Регул задумался, потер руки и, не в силах справиться с натурой, забегал. Сначала помчался к сыну, обнял его за плечи, как бы провожая поволок его к дому. Затем, любовно подтолкнув, направил мальчика в сторону стоявшего поодаль домашнего раба.

— Значит так, Ларций. Первое условие принимается, второе отвергается. Я уже сказал, твои родители вляпались в государственное преступление. Пусть нынче Арулен – герой и гордость Рима, и его жена – несчастная страдалица, но на момент ее изгнания она считалась государственной преступницей. Этот факт невозможно опровергнуть. С другой стороны, если ты женишься на Волусии, мы могли бы еще раз обсудить мои справедливые претензии. Итак, я жду ответ.

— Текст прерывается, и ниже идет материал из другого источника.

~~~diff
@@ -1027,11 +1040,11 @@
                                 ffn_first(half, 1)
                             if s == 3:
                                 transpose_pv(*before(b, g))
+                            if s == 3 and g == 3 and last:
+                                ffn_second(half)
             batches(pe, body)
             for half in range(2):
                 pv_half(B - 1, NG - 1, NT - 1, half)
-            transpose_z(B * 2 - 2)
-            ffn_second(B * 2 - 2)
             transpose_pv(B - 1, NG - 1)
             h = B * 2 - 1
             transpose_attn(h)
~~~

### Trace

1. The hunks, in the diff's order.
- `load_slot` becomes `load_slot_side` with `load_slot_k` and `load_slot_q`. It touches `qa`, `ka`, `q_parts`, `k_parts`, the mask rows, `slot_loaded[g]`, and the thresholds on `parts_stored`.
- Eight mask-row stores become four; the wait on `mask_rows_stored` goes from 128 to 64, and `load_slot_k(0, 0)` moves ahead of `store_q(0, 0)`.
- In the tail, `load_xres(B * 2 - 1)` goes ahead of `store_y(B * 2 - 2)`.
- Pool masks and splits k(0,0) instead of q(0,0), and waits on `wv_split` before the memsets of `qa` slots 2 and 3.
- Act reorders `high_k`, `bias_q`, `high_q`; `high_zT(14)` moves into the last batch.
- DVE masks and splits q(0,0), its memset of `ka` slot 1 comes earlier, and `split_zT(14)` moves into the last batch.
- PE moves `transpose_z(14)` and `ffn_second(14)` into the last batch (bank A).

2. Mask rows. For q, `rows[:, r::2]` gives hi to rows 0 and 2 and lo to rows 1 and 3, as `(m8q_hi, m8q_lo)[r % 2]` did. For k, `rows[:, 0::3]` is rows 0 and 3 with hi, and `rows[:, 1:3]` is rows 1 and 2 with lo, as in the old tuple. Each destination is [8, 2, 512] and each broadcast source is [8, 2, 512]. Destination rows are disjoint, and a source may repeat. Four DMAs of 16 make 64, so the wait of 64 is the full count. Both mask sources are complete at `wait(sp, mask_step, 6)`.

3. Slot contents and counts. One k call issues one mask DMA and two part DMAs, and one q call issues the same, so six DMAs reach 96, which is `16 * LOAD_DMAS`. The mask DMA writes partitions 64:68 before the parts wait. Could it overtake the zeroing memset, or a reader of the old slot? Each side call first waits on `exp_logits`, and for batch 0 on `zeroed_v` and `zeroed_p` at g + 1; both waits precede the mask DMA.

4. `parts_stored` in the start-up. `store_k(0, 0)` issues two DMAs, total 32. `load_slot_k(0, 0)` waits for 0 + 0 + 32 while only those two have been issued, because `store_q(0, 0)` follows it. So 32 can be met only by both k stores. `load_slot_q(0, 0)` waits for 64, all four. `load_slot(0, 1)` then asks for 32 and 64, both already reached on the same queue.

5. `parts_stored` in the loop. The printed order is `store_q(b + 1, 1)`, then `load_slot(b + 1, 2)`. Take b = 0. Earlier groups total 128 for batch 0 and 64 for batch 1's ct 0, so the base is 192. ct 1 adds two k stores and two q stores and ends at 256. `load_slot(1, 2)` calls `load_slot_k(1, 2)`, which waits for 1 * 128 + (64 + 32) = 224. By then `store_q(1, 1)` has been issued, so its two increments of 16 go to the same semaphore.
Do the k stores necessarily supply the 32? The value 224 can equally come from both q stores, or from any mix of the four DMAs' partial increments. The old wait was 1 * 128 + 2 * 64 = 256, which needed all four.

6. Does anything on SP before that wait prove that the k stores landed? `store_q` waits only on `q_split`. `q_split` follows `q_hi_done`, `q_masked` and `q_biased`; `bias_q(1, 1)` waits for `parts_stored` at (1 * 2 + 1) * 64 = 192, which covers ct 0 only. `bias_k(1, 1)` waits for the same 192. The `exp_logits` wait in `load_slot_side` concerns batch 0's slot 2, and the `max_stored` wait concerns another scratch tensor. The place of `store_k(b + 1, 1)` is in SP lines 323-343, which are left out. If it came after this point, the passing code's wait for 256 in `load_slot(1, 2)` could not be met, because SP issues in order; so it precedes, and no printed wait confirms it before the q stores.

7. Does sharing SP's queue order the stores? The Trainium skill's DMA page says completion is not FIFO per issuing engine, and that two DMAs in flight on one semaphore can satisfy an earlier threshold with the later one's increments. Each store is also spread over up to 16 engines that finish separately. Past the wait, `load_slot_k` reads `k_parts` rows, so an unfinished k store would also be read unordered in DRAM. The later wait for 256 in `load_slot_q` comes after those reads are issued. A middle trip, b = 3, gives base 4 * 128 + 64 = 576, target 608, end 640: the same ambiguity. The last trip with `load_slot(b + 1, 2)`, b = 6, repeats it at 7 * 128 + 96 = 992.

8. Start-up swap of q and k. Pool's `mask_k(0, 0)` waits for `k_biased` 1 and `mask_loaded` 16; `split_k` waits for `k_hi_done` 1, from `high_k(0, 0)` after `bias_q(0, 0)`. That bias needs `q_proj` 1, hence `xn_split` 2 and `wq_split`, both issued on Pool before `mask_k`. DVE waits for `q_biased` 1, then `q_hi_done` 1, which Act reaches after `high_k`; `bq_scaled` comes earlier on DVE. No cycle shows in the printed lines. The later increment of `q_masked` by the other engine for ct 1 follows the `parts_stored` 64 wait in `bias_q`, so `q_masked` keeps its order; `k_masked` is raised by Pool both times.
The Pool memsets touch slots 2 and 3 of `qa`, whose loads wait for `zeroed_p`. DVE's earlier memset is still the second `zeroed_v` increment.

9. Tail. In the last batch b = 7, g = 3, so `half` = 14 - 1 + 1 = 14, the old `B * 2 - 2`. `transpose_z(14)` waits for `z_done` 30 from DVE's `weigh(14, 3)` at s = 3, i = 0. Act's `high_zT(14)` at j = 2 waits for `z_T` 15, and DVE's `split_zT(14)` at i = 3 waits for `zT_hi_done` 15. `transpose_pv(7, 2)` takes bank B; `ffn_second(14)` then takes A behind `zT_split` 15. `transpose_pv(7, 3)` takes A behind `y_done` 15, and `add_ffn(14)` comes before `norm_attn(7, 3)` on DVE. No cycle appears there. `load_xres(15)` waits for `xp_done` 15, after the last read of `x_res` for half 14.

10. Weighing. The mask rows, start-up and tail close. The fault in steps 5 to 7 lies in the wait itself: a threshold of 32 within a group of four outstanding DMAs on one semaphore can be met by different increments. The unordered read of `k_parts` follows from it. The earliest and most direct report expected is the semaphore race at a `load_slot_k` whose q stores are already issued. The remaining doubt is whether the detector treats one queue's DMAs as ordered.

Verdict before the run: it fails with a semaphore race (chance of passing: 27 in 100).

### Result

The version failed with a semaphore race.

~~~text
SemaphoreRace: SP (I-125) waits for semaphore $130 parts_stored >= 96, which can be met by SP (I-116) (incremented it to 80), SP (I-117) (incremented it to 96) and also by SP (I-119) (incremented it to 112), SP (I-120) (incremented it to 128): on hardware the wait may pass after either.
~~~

На том и расстались. Уже за воротами, минуя храм Флоры, Ларций обратился к Эвтерму.

— Ты все слышал? Как быть?

Раб ступал рядом, шествовал как равный. Крепкий, красивый мужчина, умное лицо, крупный нос, никаких видимых физических недостатков. По виду он вполне мог сойти за римлянина – успел прижиться, обтереться в городе. Таких в Риме было подавляющее большинство. Сообразительный раб скоро становился вольноотпущенником, так как только в этом случае он мог проявить свои способности и принести пользу покровителю. При удаче вольноотпущенник прорывался к государственным должностям, а уже его дети вполне могли заседать в сенате.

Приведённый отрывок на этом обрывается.